Robotic Surgery for Prostate Cancer
Robotic prostatectomy is the most commonly performed robotic urological procedure. It offers specific advantages over traditional open surgery regarding decreased blood loss, less pain, earlier hospital discharge and more rapid recovery (image prostate incision comparison). In addition to cancer control, any surgical approach to radical prostatectomy attempts to minimize the side effects associated with prostate removal, including stress urinary incontinence and erectile dysfunction. The ability to minimize these side effects in the long-term are enhanced with robotic surgical technology.
How a Robotic Prostatectomy is Performed
The procedure of robotic prostatectomy involves first inflating the abdomen with carbon dioxide gas so that the 3-D high definition robotic camera can be used to visualize the internal structures of the abdomen. The robotic working instruments are then inserted through the skin into the abdomen by placing special access ports calledtrochars. Trochars are 8 mm in diameter and have a valve mechanism to prevent the pressurized gas from escaping while permitting the passage of small instruments required forsurgery. At this point the robot is then “docked” whereby the robotic patient cart (see robot docking image) is brought to the bedside and the arms of the robot are attached to the camera port and robotic trochars.

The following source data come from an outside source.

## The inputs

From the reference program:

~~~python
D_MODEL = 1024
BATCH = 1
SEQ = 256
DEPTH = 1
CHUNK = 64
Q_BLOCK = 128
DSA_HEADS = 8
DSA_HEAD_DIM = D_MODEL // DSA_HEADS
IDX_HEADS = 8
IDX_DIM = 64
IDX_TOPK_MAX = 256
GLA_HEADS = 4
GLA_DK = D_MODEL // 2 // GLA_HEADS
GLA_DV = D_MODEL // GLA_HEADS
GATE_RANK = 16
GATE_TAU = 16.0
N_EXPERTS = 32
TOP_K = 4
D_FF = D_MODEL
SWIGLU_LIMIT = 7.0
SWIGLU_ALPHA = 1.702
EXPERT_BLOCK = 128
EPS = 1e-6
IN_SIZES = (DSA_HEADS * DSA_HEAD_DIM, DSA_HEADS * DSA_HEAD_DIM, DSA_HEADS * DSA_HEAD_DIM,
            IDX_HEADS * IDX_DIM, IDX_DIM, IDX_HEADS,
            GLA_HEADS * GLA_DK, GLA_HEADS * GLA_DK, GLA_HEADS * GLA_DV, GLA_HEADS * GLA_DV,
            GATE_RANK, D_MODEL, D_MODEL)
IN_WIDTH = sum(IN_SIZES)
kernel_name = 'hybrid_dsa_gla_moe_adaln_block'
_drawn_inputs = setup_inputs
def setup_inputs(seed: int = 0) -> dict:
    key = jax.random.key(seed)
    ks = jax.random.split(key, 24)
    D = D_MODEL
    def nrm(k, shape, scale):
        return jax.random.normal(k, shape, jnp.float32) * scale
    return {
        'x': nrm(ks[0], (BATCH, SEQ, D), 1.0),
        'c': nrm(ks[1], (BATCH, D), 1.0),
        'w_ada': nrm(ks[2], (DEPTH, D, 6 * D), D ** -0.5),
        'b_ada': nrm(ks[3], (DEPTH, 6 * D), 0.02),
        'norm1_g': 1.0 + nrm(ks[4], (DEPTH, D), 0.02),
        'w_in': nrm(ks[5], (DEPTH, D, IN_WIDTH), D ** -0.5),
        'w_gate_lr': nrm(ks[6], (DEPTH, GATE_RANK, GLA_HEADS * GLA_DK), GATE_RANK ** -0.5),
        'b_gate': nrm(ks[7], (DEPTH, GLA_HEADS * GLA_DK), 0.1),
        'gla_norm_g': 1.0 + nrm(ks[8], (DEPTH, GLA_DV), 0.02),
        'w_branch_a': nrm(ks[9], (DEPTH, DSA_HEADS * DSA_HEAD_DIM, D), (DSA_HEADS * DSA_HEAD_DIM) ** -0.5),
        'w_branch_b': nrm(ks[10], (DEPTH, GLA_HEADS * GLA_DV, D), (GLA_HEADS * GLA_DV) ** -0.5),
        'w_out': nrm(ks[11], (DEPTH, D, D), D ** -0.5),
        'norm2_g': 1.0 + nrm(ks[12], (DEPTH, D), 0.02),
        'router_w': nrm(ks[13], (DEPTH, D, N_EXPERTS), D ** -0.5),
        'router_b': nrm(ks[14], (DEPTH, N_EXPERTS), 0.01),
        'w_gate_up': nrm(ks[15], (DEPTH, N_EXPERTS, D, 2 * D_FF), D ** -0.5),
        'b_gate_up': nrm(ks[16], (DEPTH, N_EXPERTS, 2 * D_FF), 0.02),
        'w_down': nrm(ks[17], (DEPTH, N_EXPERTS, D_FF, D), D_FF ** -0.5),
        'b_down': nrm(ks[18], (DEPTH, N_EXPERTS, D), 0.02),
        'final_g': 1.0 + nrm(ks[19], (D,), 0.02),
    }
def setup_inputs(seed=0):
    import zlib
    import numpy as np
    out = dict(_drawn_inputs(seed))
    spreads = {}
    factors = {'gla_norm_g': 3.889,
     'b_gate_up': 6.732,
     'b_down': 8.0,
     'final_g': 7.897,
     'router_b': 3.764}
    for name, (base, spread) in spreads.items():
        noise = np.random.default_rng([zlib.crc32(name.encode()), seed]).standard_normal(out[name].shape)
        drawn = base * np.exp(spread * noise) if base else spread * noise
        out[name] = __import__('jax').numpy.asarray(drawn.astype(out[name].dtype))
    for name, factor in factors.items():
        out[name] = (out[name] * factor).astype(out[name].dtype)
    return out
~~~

The “robot” is motionless without the surgeon. Once docked, the surgeon takes full control of the camera and all robotic arms through a sophisticated surgeon console that is in the operating room (seen below – surgeon console Si). Inside the surgeon console the surgeon has the advantage of magnified three-dimensional high-definition vision of the operative field (see inside view). A bedside assistant is required to assist the surgeon with retraction, suction, and the delivery of instruments for suturing and other surgical techniques. Depending on the specific characteristics of each patient’s prostate cancer and other attributes, Dr. Berkman may perform an enhanced or standard nerve-sparing procedure. In certain instances where there is concern or evidence that the cancer is locally invasive, the neurovascular bundle may need to be excised to maximize the chance of cancer cure. Dr. Berkman will discuss all options and the surgical plan with you prior to surgery. In addition, a pelvic lymph node dissection may be performed to determine if there is spread of cancer cells to the lymphatic system. This can be done in a standard or extended fashion and again is dependent upon patient-specific characteristics.
What to Expect After Robotic Prostatectomy
Following robotic prostatectomy patients can expect to leave the hospital the next day after surgery. Patients will go home with a urinary catheter in place. This allows healing of the vesicourethral anastomosis (the region where the bladder is attached to the urethra). The catheter is removed by Dr. Berkman in his office after 7 days. Recovery from robotic prostatectomy can be surprisingly rapid. Because there is minimal blood loss and less pain, men often feel “back to baseline” in just 2 weeks from surgery.